To compare the number of days spent in indoors by elderly patients in two areas (North and South) of the country, local Hospital Trusts randomly radio-tagged 8 patients in each area. Their movements were monitored throughout the winter to determine the number of days when they did not leave their homes. The number of days spent entirely in the home were as follows:

North / South
100 / 95
107 / 90
275 / 82
96 / 100
102 / 98
110 / 90
292 / 48
106 / 105

a)Use a suitable non-parametric test to decide whether or not the number of days spent at home differs in the two areas for the patients.

b)Explain why a non-parametric test is used here in preference to a t-test.

9) - Mann-Whitney U

A hospital trust has two laboratories A and B. Concern has been expressed about the relative levels of sick leave as the mean days absence per employee last year were 16.3 days and 9.9 days respectively. Lab A has 9 staff and Lab B 7. Days sick leave for each full-time staff member in the last financial year are shown below…

Laboratory A / 1 / 6 / 4 / 4 / 0 / 9 / 0 / 120 / 3
Laboratory B / 14 / 5 / 12 / 11 / 7 / 8 / 12

a) Carry out a suitable non-parametric test to decide whether there is evidence of a difference in days taken as sick leave.

b)Explain the result of your test.

c)Explain why a t-test would be the wrong one to use in this case.

10) - Wilcoxon Signed Rank

In a physiology study of the effect of sports training, 10 randomly selected students undertook a sports training programme. At the beginning of the programme each participant was asked to do as many press-ups as possible.
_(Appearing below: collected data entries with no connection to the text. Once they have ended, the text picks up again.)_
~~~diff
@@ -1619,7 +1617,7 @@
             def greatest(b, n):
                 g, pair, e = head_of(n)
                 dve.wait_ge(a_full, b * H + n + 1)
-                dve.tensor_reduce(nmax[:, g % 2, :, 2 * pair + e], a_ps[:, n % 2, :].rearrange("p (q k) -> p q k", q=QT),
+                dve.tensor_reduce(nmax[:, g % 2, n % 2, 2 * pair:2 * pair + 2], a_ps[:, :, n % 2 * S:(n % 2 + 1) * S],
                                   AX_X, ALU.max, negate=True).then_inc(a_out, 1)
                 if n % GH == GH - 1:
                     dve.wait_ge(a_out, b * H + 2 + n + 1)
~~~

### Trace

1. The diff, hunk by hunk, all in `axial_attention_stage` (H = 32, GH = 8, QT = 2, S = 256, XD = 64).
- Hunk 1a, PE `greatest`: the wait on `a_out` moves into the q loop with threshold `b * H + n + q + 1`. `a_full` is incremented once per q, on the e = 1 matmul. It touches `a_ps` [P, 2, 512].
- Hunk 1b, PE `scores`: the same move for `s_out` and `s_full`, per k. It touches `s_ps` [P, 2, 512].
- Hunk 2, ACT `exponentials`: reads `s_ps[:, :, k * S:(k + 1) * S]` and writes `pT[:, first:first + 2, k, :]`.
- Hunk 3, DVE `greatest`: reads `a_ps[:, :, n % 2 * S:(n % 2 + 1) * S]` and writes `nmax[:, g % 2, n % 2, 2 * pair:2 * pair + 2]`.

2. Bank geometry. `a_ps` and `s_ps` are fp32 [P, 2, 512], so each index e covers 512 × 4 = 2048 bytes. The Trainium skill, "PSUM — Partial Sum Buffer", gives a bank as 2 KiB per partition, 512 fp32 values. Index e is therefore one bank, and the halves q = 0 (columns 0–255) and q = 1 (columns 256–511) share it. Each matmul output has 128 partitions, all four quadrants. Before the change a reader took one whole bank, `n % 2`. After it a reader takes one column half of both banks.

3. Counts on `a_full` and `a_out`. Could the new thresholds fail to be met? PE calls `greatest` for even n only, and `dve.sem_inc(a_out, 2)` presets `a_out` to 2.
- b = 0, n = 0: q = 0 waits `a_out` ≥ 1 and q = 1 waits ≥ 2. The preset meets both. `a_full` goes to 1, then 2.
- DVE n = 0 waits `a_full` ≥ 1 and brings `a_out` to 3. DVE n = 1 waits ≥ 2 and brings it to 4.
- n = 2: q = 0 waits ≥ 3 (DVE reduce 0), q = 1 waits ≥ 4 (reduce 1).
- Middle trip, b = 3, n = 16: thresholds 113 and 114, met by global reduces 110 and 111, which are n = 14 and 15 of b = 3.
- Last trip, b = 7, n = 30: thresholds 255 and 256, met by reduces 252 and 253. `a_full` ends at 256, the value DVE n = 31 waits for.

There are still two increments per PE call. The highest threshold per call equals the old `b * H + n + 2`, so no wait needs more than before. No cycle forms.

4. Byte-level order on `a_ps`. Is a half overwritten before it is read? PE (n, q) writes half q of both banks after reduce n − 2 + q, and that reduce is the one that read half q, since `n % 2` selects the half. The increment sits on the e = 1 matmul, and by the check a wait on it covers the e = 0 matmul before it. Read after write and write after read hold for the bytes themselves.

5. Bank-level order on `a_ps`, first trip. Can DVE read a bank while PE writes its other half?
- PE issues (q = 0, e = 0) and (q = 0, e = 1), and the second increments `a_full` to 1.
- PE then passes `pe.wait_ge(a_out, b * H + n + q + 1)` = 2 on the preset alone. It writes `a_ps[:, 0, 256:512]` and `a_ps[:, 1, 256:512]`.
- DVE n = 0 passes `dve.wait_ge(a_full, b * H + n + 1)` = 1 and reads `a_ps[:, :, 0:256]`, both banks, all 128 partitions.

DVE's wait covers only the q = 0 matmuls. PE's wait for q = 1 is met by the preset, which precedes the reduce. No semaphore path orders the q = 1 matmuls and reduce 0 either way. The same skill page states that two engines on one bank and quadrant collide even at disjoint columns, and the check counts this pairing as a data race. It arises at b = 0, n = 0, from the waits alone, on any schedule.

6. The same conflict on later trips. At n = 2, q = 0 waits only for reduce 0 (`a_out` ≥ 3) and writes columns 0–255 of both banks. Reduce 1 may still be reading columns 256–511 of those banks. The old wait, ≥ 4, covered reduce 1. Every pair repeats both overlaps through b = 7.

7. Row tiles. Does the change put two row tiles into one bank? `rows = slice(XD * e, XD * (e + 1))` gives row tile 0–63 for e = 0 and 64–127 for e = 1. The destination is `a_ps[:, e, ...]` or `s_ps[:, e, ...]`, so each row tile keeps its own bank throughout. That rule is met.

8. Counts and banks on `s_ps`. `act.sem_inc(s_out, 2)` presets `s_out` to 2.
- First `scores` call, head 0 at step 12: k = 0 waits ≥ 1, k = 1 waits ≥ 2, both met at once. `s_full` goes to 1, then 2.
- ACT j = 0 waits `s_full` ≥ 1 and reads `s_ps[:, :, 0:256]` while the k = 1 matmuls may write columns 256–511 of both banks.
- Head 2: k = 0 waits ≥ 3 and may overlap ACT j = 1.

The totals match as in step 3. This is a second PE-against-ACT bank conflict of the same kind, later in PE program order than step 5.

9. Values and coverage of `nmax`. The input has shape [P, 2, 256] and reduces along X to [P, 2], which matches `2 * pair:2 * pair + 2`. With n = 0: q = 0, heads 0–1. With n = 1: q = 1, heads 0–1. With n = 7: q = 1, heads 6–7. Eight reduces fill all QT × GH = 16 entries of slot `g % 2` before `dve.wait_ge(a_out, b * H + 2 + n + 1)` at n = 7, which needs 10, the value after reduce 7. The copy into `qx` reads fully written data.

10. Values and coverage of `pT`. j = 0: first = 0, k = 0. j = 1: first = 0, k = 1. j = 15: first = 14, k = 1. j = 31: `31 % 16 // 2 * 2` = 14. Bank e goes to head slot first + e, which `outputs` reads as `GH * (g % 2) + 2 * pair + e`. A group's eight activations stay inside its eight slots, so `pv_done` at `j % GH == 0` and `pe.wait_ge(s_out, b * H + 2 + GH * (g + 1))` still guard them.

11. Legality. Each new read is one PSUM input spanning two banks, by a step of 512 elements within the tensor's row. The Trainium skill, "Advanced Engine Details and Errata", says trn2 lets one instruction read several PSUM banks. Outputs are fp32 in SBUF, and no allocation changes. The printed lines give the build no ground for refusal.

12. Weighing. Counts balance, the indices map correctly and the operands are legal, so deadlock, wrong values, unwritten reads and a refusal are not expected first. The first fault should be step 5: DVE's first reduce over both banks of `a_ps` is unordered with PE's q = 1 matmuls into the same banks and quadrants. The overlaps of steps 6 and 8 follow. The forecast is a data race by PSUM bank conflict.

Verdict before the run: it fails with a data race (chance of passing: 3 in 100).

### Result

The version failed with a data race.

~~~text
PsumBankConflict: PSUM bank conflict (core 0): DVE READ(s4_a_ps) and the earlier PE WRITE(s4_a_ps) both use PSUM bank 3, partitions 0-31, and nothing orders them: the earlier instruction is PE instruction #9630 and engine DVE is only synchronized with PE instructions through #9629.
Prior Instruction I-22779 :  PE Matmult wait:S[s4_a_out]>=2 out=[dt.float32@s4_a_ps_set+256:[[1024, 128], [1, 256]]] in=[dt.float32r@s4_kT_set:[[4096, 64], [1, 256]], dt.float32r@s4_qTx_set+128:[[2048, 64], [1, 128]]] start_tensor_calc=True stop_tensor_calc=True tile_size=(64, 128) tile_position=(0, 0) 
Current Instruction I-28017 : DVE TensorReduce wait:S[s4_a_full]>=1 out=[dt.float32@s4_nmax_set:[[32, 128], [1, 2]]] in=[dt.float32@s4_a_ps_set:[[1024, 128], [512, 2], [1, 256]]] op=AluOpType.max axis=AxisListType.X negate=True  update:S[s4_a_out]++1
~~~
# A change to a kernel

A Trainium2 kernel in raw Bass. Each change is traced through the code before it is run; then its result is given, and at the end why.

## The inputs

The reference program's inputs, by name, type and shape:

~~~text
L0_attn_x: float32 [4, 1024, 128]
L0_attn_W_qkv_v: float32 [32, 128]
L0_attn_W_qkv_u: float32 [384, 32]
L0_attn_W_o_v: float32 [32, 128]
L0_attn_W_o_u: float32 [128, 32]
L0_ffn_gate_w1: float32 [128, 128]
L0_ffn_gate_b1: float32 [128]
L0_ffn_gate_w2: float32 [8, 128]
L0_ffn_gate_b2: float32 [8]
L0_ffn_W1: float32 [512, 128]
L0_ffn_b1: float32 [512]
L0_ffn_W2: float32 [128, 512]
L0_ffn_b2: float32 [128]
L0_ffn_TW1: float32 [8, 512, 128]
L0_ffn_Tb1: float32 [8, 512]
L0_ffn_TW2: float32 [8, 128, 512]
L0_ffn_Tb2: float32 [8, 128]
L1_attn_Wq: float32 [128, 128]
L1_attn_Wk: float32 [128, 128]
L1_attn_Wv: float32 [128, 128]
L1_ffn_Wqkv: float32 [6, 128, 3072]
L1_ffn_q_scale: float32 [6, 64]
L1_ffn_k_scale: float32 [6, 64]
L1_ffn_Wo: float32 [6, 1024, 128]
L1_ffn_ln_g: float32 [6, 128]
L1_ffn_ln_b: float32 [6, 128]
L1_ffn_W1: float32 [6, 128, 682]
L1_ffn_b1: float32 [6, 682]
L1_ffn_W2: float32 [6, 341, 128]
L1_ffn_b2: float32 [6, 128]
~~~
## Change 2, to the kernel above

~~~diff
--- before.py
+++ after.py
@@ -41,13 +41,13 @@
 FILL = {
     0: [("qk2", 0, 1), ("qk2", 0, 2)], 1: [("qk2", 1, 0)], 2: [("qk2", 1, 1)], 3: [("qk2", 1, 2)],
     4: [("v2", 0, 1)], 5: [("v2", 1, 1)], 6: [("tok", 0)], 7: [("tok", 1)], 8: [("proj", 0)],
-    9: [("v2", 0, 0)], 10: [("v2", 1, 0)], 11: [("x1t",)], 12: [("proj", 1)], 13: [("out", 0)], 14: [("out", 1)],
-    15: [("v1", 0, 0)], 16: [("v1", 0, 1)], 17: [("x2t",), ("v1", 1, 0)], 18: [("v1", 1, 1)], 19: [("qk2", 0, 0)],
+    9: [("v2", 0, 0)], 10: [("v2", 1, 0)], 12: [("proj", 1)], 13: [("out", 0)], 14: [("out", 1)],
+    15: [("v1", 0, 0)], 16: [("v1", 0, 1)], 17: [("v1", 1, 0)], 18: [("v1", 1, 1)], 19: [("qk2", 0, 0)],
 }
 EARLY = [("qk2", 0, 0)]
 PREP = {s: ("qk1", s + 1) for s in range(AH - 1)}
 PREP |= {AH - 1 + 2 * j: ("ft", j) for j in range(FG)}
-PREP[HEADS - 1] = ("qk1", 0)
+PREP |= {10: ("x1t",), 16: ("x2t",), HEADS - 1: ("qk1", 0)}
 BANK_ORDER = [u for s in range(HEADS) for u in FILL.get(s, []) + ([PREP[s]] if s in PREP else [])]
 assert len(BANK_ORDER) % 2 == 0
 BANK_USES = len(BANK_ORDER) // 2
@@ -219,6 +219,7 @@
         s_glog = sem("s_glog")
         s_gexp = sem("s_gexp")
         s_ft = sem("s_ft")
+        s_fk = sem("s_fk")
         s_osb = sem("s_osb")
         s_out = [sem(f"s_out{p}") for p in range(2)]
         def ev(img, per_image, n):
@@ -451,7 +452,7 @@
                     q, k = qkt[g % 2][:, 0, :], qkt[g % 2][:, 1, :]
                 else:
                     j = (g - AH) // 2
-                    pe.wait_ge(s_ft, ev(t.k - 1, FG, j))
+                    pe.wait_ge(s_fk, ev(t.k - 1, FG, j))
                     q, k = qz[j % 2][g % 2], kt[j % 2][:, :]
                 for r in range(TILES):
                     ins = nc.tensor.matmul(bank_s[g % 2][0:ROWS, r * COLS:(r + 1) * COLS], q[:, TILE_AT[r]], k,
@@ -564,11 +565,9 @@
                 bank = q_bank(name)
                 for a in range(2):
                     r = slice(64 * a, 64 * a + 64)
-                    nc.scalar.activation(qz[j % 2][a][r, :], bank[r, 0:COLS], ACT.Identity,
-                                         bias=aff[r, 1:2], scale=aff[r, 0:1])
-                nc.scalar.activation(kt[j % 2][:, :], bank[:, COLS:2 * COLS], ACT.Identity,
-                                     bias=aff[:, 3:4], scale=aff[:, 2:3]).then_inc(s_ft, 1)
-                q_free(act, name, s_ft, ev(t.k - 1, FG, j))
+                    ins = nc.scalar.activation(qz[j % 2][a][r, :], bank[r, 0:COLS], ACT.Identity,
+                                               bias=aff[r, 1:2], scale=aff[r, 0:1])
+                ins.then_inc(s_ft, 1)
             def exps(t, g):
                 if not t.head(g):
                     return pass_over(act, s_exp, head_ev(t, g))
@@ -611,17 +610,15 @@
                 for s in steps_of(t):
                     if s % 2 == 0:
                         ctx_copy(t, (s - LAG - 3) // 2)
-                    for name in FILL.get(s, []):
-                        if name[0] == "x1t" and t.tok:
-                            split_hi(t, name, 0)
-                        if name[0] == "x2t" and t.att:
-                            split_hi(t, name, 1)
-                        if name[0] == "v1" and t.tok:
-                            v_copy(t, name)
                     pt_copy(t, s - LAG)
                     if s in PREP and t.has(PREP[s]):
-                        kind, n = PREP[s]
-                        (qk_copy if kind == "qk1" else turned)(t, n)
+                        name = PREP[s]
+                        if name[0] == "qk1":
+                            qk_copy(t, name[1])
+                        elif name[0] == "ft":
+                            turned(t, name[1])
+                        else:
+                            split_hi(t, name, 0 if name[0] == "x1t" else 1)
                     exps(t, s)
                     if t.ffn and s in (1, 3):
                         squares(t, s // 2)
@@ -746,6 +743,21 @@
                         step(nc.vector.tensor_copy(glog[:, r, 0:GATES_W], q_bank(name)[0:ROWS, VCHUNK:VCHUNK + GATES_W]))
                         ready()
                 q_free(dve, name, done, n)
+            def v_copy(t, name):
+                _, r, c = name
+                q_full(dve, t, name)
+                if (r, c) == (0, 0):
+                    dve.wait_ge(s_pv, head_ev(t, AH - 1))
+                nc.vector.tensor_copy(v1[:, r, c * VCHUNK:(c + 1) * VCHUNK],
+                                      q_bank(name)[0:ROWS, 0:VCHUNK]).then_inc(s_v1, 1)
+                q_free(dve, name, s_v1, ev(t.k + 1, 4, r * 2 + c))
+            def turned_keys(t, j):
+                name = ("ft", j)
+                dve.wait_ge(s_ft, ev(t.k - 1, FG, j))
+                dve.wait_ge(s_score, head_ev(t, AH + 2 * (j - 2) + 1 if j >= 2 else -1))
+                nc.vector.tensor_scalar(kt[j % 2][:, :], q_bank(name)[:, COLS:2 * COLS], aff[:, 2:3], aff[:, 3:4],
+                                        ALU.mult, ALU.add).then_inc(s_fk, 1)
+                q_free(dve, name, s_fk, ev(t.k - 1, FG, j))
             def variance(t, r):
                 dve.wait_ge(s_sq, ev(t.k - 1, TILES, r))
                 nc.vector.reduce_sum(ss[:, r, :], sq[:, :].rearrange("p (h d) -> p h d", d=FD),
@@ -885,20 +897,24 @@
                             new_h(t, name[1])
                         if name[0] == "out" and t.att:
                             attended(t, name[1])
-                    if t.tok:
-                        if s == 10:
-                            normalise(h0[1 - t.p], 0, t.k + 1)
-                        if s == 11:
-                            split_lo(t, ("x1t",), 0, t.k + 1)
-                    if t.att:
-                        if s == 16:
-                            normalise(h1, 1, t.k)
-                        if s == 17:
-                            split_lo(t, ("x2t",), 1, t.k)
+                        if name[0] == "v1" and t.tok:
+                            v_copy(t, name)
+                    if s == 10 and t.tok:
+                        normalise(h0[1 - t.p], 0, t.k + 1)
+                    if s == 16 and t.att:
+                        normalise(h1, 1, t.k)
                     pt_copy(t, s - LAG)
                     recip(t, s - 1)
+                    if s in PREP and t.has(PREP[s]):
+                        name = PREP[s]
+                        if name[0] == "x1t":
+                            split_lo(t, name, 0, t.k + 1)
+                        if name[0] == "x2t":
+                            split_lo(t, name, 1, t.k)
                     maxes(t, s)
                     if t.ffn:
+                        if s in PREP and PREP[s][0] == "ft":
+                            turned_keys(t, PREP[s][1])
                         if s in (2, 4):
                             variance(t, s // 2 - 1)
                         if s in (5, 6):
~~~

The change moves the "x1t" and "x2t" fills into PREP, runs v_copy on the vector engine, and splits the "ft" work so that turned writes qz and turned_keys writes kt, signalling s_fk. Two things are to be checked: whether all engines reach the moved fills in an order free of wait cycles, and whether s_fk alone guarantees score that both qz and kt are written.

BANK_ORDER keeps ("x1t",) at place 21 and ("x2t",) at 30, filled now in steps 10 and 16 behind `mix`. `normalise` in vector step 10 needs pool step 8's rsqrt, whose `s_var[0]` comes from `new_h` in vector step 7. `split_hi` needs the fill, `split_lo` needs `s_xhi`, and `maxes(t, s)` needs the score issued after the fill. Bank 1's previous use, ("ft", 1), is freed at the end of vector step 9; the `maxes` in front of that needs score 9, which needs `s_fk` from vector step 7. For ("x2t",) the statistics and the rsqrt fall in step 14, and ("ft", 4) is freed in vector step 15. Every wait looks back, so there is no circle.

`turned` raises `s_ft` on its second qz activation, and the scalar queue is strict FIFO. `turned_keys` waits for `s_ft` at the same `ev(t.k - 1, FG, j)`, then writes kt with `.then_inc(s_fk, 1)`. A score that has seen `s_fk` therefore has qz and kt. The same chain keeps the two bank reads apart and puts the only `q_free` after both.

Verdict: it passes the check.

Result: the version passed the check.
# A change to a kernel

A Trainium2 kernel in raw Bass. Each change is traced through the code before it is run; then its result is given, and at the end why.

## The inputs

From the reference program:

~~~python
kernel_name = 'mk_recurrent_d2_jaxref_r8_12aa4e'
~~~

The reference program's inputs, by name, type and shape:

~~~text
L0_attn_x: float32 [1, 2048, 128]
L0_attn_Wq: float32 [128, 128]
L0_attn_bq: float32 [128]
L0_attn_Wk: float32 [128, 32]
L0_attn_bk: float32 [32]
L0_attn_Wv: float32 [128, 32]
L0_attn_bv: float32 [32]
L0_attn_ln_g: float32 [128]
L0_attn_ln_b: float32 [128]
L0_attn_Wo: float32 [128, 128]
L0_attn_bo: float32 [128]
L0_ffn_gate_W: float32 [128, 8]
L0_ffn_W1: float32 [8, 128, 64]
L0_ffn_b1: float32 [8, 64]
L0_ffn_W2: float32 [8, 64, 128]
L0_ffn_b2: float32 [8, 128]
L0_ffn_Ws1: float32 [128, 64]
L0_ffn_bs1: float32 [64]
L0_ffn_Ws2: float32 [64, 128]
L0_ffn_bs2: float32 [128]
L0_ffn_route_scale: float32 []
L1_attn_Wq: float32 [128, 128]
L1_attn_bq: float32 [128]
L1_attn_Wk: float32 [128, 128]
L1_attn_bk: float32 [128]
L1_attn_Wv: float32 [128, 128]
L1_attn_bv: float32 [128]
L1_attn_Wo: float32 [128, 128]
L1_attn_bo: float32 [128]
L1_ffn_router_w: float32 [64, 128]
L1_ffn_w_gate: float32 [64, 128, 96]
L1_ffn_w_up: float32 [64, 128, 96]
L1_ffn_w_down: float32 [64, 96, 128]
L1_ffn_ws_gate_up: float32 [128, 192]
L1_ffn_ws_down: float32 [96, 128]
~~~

This was repeated at the end of the training programme.

No. of press-ups

Before Training15 18 18 20 21 25 28 31 32 68

After Training19 19 22 23 27 29 32 35 37 71

a)Carry out a suitable non-parametric test to ascertain whether there is any evidence of difference in the number of press-ups achieved before and after the training programme.

b)Explain briefly why a non-parametric test is needed here.

11) - Spearman’s Rank Correlation coefficient

The following data show the age standardised mortality rates for cancer and for circulatory disease for 1995-1997 for 9 urban manufacturing centres.

Cancer / Circulatory disease
Birmingham / 141 / 161
Bradford / 145 / 172
Calderdale / 135 / 146
Coventry / 145 / 161
East Lancs / 152 / 180
Sandwell / 153 / 184
Walsall / 153 / 149
West Pennine / 154 / 180
Wolverhampton / 149 / 169

a)Calculate the rank correlation coefficient for these two variables and test whether it differs significantly from zero.